Assessment of tumor invasion of the distal esophagus in carcinoma of the cardia using endoscopic ultrasonography.

作者信息

Natsugoe S, Yoshinaka H, Moringa T, Shimada M, Hokita S, Baba M, Takao S, Fukumoto T, Stein H J, Aikou T

机构信息

Dept. of Surgery, Kagoshima University School of Medicine, Japan.

出版信息

Endoscopy. 1996 Nov;28(9):750-5. doi: 10.1055/s-2007-1005599.

Abstract

BACKGROUND AND STUDY AIMS

Esophageal invasion by carcinoma of the cardia may affect the surgical approach. Accurate assessment of esophageal invasion is difficult using endoscopy, computed tomography, or barium contrast radiography. The aim of the present study was to evaluate the use of endoscopic ultrasonography (EUS) in the prediction of esophageal invasion by carcinoma of the cardia.

PATIENTS AND METHODS

EUS (using a linear-array scanner) was carried out prospectively in 47 patients with carcinoma of the cardia who underwent subsequent surgical resection. The findings were correlated with the histopathological assessment of tumor infiltration in the esophagus in the resected specimen.

RESULTS

An absence of esophageal invasion was correctly predicted by EUS in 12 of 13 patients.
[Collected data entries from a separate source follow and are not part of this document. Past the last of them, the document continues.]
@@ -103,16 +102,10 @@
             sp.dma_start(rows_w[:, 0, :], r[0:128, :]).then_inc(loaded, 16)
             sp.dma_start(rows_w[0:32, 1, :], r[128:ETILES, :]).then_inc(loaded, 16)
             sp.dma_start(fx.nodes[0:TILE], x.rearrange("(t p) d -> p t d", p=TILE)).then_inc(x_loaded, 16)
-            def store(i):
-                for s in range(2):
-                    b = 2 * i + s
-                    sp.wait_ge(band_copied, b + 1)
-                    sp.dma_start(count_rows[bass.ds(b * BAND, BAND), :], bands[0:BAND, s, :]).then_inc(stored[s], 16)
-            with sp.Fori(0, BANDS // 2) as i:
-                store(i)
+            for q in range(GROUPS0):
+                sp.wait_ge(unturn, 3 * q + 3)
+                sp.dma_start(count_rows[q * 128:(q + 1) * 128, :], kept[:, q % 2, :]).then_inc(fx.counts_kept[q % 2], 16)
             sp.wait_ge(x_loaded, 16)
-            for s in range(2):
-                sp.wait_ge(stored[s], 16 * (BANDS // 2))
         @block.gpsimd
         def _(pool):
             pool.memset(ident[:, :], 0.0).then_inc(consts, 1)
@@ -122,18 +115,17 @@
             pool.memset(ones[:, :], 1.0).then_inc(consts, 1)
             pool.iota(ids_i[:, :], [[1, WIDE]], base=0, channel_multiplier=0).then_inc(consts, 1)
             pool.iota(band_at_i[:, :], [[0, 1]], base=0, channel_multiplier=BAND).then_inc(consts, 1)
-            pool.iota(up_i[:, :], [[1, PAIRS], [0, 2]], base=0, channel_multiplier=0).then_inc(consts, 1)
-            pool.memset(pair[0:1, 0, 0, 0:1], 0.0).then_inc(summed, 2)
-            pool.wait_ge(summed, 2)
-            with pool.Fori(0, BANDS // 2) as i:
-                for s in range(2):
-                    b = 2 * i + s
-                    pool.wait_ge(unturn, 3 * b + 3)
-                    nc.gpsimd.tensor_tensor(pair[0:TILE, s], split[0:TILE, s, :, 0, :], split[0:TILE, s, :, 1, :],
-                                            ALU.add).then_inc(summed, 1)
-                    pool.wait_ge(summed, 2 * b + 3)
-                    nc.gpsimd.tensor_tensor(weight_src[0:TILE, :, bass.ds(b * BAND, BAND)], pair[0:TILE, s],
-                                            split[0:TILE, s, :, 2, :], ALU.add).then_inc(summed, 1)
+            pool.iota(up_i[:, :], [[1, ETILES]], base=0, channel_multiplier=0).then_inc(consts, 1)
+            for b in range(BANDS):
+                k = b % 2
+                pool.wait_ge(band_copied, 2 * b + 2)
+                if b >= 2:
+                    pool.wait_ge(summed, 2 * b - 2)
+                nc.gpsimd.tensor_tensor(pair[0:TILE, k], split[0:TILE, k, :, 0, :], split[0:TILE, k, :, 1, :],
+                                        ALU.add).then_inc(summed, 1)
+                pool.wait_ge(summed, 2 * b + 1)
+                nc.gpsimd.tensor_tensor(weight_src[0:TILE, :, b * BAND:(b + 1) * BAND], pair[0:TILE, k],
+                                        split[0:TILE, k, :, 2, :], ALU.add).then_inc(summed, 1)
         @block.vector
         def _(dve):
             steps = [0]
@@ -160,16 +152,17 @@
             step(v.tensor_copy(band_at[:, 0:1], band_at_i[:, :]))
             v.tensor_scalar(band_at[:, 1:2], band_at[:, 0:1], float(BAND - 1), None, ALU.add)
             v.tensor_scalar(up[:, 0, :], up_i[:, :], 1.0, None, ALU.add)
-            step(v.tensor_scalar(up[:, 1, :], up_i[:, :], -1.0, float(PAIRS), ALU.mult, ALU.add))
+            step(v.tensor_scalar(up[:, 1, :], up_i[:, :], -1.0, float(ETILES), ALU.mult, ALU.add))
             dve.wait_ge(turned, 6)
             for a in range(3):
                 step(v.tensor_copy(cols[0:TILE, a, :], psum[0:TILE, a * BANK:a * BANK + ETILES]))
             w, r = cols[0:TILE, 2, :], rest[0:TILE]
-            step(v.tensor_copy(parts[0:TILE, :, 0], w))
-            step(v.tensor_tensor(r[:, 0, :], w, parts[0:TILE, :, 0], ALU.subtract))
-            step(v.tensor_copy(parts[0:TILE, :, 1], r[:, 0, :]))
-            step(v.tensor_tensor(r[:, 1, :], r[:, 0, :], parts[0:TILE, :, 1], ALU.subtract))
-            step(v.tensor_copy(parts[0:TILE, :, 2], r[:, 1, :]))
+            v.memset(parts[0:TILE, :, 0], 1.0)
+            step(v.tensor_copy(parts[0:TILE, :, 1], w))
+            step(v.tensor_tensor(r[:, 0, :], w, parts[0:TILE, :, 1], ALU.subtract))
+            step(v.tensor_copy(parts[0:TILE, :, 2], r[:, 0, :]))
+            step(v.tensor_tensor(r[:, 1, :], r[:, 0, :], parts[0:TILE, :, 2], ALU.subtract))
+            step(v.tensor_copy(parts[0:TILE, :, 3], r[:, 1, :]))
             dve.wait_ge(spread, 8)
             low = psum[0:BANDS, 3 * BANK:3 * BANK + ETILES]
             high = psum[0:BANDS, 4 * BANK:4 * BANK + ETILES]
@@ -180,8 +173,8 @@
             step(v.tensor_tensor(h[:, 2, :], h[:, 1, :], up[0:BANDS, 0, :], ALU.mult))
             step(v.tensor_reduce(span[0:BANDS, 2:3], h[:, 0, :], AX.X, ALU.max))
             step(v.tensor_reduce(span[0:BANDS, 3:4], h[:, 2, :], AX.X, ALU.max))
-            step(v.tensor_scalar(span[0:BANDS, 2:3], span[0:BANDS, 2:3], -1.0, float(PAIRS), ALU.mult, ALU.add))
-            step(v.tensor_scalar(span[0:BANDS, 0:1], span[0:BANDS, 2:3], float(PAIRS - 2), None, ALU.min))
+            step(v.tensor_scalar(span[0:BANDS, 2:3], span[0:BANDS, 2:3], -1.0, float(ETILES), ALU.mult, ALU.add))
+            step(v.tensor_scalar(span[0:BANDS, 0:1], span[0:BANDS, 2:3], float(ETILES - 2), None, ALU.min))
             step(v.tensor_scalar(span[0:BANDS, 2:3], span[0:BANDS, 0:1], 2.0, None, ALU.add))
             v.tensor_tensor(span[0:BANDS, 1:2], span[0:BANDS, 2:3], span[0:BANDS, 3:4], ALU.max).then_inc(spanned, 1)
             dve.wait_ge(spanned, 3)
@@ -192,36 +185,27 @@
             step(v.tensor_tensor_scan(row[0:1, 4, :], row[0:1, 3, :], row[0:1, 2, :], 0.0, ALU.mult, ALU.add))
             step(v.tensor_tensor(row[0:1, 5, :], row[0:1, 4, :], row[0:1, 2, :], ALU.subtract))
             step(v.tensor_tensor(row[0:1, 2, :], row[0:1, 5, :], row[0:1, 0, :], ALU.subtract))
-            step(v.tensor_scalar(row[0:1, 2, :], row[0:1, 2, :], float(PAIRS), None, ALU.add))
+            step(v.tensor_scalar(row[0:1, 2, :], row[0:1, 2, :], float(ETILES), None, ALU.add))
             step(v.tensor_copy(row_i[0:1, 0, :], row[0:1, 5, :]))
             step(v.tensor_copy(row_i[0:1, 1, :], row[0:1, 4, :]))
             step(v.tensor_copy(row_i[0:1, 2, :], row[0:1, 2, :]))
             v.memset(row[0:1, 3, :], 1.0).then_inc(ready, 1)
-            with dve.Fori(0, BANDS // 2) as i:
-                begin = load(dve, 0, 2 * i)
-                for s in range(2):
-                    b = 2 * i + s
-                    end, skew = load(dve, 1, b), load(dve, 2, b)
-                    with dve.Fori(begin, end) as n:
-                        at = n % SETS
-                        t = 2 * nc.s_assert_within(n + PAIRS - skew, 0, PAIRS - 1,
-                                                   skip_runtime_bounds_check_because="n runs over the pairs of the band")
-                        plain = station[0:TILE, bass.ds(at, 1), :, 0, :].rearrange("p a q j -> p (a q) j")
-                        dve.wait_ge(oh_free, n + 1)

Histopathologically confirmed invasion of the esophagus was correctly predicted in 32 of 34 patients. With a margin of error of 10 mm, the accuracy of EUS in predicting or excluding histologically confirmed invasion of the esophagus was 85.1% (40 of 47 patients). False-positive results with EUS occurred in patients with prominent edematous or fibrous changes in the distal esophagus; false-negative results with EUS were seen in patients with scattered infiltration of a small number of tumor cells into the mucosal or submucosal layer.

CONCLUSIONS

EUS can provide the surgeon with additional information on the extent of esophageal infiltration in patients with carcinoma of the gastric cardia, and can therefore assist in the selection of the surgical approach.

摘要

背景与研究目的

贲门癌侵犯食管可能会影响手术方式。使用内镜检查、计算机断层扫描或钡剂造影难以准确评估食管侵犯情况。本研究的目的是评估内镜超声(EUS)在预测贲门癌食管侵犯方面的应用。

患者与方法

对47例接受后续手术切除的贲门癌患者前瞻性地进行了EUS(使用线阵扫描仪)检查。将检查结果与切除标本中肿瘤浸润食管的组织病理学评估结果进行关联。

结果

13例患者中有12例EUS正确预测无食管侵犯。34例患者中有32例EUS正确预测组织病理学证实的食管侵犯。若误差范围为10 mm,EUS预测或排除组织学证实的食管侵犯的准确率为85.1%(47例患者中的40例)。EUS假阳性结果出现在食管远端有明显水肿或纤维改变的患者中;EUS假阴性结果见于少数肿瘤细胞散在浸润黏膜或黏膜下层的患者。

结论

EUS可为外科医生提供有关胃贲门癌患者食管浸润程度的额外信息,从而有助于手术方式的选择。